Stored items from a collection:
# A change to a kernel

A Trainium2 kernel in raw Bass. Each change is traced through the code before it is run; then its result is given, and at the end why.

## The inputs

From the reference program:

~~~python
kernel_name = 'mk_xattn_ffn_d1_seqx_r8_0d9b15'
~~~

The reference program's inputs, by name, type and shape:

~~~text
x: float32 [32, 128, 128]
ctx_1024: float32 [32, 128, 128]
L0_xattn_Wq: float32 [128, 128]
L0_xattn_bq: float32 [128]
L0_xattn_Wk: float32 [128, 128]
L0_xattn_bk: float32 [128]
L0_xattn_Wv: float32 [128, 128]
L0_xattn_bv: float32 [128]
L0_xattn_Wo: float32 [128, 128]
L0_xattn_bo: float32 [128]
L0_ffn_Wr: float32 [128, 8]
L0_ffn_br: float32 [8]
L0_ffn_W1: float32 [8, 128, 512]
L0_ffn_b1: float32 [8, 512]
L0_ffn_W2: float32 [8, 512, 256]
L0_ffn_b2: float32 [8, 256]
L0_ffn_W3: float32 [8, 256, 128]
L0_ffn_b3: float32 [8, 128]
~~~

WHAT YOU ARE ASKED TO DO: Among the records above, which lines hold the word "inputs"? Copy each one.

EXPECTED ANSWER:
## The inputs
The reference program's inputs, by name, type and shape:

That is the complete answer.